What the task asks: Transcribe the listing below only from the line with "Products of constants ahead" up to and including the line with "Sixteen passes of".

Task data:
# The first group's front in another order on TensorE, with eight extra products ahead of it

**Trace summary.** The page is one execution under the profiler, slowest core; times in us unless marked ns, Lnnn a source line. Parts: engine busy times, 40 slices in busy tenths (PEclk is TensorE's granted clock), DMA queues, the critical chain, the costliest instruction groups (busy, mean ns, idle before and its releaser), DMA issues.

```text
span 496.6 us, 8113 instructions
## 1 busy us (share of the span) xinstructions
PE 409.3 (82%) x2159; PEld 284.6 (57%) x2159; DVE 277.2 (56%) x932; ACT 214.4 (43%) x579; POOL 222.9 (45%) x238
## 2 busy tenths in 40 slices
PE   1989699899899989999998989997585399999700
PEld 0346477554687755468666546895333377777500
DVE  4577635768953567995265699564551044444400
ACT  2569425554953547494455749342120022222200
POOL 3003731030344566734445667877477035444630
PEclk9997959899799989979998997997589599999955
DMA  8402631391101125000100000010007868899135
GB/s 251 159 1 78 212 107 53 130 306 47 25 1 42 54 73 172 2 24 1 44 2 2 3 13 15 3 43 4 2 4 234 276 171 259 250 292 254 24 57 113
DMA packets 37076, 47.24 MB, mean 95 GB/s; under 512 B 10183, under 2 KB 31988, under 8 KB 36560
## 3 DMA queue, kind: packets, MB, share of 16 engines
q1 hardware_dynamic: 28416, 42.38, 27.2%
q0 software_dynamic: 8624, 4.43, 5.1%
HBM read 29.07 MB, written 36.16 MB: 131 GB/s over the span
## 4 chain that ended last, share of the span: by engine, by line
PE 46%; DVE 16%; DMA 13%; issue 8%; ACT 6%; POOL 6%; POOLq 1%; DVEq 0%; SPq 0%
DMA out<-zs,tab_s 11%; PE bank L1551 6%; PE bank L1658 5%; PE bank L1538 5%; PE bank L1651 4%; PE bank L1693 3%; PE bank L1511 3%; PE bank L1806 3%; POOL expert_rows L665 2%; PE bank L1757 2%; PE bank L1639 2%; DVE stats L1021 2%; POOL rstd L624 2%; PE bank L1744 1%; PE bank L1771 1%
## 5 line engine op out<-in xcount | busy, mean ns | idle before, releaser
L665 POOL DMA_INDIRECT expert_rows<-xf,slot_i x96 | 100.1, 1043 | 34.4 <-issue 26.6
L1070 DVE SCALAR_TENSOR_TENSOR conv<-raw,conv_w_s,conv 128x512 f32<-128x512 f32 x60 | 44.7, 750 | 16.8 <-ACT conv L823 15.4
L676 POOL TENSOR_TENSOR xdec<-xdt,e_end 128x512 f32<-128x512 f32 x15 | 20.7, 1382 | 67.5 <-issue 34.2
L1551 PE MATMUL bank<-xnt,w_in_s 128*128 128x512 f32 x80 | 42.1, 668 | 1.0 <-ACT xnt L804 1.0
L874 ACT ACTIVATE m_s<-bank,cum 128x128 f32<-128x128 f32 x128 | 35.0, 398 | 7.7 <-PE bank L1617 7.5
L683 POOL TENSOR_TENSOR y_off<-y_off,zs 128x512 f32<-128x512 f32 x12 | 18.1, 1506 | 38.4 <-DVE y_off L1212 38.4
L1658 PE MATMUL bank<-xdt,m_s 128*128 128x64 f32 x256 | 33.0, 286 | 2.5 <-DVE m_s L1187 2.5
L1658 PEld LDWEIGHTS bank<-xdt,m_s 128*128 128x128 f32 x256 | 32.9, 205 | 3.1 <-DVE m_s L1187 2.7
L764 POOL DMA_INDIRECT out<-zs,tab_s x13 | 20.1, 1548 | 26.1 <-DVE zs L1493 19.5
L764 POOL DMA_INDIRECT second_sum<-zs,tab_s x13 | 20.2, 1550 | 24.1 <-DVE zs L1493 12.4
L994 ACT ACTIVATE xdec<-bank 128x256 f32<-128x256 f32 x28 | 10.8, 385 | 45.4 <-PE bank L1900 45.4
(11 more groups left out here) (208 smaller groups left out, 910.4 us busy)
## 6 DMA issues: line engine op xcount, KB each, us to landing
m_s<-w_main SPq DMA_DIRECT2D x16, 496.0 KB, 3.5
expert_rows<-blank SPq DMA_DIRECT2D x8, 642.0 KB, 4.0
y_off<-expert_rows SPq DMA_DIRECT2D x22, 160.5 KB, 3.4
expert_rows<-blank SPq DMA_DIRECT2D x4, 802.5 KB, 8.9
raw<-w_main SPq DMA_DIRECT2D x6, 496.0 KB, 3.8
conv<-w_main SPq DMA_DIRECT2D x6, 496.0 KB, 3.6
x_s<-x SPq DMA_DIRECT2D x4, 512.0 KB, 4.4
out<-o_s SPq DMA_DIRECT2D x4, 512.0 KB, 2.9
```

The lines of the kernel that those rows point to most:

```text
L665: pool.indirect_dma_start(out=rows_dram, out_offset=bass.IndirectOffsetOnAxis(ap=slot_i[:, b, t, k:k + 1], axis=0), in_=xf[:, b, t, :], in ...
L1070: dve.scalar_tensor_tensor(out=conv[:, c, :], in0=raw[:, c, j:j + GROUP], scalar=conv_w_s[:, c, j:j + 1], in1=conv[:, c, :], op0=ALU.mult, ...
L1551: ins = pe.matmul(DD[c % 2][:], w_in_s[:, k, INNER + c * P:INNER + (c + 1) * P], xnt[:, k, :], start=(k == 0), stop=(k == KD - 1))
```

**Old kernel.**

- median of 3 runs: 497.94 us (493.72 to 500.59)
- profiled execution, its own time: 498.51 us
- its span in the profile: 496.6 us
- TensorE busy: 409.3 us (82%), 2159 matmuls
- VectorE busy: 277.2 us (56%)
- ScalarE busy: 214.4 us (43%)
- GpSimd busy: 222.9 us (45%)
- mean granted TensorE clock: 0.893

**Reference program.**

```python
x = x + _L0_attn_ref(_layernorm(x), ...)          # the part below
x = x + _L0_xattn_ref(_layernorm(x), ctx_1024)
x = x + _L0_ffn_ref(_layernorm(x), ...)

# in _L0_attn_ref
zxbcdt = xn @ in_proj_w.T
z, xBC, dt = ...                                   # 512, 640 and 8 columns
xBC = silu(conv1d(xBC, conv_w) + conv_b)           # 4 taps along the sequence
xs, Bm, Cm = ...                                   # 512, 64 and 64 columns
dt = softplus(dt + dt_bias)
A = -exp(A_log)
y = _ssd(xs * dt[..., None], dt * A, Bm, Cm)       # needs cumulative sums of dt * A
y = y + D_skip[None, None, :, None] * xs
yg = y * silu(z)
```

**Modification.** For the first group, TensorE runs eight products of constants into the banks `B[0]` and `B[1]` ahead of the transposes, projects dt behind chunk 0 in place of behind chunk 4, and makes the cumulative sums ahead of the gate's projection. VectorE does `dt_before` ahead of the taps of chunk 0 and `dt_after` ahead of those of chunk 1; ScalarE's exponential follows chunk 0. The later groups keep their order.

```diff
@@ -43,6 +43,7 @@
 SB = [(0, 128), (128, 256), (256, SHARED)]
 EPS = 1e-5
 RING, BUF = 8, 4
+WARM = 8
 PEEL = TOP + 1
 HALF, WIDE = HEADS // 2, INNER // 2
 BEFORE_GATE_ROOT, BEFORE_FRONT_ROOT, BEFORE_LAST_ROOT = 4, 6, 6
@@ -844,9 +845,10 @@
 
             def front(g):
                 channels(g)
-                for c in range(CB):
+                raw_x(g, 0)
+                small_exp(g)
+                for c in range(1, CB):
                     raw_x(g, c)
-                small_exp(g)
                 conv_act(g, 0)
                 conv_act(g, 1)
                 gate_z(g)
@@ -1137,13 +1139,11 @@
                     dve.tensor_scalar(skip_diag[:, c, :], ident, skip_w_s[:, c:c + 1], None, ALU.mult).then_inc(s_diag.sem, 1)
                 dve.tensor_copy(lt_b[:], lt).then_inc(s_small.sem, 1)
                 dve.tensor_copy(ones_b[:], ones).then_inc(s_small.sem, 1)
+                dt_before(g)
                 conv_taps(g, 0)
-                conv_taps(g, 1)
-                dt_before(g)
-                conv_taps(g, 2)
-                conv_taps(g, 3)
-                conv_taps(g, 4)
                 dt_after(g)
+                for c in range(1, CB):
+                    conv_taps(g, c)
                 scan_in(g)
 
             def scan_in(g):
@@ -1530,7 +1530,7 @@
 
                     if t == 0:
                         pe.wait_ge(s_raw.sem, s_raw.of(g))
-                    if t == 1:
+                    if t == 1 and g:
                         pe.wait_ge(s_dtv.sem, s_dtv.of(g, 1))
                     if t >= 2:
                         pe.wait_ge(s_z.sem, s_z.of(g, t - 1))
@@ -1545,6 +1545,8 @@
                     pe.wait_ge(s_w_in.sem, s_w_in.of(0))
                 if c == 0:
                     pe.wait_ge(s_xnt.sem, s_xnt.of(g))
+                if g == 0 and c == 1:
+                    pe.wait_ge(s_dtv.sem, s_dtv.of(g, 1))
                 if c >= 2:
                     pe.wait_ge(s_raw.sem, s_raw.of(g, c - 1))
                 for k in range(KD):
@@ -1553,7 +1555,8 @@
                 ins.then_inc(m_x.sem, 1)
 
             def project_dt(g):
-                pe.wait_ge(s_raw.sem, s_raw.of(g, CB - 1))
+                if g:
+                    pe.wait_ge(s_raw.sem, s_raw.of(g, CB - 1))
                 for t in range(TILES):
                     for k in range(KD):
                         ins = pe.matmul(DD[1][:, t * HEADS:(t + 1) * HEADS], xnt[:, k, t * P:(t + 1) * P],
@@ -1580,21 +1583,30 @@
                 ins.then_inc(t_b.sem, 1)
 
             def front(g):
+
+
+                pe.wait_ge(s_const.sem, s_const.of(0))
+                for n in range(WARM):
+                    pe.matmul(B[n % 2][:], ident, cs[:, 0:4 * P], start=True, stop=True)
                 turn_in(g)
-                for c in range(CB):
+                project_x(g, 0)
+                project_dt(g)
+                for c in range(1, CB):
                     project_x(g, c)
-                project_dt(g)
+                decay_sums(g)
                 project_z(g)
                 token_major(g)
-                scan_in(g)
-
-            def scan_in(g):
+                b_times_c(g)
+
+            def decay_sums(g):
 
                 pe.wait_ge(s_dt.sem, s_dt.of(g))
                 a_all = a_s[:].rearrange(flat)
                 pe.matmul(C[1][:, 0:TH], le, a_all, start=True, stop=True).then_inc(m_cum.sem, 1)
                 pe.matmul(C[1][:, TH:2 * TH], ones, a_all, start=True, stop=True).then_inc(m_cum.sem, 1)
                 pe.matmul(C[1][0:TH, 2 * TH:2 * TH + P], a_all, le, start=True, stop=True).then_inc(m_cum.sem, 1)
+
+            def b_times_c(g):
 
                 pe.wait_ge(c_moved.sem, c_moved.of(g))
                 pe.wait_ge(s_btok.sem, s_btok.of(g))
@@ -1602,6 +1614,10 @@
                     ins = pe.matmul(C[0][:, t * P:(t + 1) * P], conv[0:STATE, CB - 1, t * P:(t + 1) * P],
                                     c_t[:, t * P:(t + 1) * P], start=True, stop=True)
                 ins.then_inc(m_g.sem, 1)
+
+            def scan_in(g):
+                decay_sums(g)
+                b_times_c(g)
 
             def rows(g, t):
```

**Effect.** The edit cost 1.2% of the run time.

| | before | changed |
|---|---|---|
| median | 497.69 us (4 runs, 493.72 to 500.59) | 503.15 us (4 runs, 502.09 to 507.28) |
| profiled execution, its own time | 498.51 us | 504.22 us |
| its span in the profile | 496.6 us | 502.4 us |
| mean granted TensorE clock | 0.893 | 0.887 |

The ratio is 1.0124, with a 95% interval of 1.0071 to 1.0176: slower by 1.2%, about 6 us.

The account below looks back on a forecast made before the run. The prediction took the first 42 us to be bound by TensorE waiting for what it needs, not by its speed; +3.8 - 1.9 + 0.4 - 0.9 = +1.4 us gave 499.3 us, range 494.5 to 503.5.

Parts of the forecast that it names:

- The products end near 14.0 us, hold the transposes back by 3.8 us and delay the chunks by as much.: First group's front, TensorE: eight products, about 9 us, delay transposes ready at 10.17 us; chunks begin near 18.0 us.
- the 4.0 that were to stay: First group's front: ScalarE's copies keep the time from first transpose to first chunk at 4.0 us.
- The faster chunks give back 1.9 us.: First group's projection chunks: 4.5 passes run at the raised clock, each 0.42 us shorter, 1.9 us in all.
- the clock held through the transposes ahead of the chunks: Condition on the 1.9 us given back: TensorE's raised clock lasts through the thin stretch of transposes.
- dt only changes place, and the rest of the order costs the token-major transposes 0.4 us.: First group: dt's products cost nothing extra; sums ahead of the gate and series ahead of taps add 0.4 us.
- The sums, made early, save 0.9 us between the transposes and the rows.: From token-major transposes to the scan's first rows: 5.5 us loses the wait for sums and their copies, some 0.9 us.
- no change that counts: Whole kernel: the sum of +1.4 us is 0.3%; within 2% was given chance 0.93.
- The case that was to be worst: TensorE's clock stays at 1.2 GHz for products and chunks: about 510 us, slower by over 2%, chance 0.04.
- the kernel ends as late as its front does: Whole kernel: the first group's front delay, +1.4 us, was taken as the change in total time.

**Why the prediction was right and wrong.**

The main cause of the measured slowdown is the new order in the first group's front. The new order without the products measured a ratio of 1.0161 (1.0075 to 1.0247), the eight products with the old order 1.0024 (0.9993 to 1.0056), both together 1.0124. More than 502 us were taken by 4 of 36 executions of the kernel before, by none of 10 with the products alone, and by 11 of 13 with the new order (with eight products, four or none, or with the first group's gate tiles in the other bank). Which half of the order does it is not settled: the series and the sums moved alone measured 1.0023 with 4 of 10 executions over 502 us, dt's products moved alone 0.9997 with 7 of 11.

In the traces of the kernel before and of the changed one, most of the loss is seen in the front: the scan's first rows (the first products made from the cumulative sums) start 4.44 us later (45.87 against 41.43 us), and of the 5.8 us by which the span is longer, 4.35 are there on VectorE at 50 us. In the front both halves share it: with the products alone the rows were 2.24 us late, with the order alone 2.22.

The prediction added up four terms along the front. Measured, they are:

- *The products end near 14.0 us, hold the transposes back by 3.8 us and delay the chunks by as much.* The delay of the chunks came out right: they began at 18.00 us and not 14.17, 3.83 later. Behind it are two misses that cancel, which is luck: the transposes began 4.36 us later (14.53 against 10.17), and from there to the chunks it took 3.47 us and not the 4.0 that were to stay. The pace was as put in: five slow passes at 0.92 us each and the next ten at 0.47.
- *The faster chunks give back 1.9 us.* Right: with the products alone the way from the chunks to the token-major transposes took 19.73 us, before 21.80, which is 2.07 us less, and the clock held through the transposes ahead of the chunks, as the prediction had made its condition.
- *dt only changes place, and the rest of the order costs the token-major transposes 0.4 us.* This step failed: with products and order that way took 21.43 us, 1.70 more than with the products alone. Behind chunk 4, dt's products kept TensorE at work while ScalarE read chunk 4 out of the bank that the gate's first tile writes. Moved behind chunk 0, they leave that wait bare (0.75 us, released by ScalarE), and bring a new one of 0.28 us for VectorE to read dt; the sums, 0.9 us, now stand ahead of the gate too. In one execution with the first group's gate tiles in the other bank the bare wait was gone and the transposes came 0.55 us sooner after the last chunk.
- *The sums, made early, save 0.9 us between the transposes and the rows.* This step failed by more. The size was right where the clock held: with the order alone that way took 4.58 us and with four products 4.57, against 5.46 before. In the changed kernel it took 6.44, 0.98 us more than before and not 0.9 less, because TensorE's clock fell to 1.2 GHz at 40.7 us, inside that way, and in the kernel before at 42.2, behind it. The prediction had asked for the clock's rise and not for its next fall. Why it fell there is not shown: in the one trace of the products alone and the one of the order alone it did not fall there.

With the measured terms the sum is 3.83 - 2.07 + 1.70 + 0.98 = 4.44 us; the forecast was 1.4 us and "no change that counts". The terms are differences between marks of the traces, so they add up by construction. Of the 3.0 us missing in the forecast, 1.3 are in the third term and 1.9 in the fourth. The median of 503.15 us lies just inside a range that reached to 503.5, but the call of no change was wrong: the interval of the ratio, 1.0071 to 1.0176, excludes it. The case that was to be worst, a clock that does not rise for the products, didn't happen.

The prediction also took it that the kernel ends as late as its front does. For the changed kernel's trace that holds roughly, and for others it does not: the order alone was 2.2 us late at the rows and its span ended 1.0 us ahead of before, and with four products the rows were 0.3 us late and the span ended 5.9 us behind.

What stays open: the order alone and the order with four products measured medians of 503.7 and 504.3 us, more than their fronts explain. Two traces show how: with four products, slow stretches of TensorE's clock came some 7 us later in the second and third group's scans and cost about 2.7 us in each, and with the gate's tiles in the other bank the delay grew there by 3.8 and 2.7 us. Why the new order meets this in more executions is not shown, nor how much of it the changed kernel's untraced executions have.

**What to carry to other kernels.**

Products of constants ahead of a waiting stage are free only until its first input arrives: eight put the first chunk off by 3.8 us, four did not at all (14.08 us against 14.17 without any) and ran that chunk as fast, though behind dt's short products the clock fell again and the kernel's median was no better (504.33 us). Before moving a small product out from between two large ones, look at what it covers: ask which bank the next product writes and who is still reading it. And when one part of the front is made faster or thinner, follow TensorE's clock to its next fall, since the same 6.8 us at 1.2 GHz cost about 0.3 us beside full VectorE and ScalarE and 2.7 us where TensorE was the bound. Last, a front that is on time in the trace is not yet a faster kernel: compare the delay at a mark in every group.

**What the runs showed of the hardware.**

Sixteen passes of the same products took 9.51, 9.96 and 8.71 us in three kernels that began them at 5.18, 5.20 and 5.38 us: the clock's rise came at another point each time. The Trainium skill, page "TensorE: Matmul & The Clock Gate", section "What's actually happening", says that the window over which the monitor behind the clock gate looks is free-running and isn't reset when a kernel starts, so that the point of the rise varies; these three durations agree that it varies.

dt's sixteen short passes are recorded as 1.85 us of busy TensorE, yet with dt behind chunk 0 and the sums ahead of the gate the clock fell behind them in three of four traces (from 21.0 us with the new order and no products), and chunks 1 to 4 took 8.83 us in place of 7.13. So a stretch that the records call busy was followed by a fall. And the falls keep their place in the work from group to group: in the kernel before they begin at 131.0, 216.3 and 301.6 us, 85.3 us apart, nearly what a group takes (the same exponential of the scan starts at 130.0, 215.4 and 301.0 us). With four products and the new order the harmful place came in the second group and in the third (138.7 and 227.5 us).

Answer below:
Products of constants ahead of a waiting stage are free only until its first input arrives: eight put the first chunk off by 3.8 us, four did not at all (14.08 us against 14.17 without any) and ran that chunk as fast, though behind dt's short products the clock fell again and the kernel's median was no better (504.33 us). Before moving a small product out from between two large ones, look at what it covers: ask which bank the next product writes and who is still reading it. And when one part of the front is made faster or thinner, follow TensorE's clock to its next fall, since the same 6.8 us at 1.2 GHz cost about 0.3 us beside full VectorE and ScalarE and 2.7 us where TensorE was the bound. Last, a front that is on time in the trace is not yet a faster kernel: compare the delay at a mark in every group.

**What the runs showed of the hardware.**

Sixteen passes of the same products took 9.51, 9.96 and 8.71 us in three kernels that began them at 5.18, 5.20 and 5.38 us: the clock's rise came at another point each time. The Trainium skill, page "TensorE: Matmul & The Clock Gate", section "What's actually happening", says that the window over which the monitor behind the clock gate looks is free-running and isn't reset when a kernel starts, so that the point of the rise varies; these three durations agree that it varies.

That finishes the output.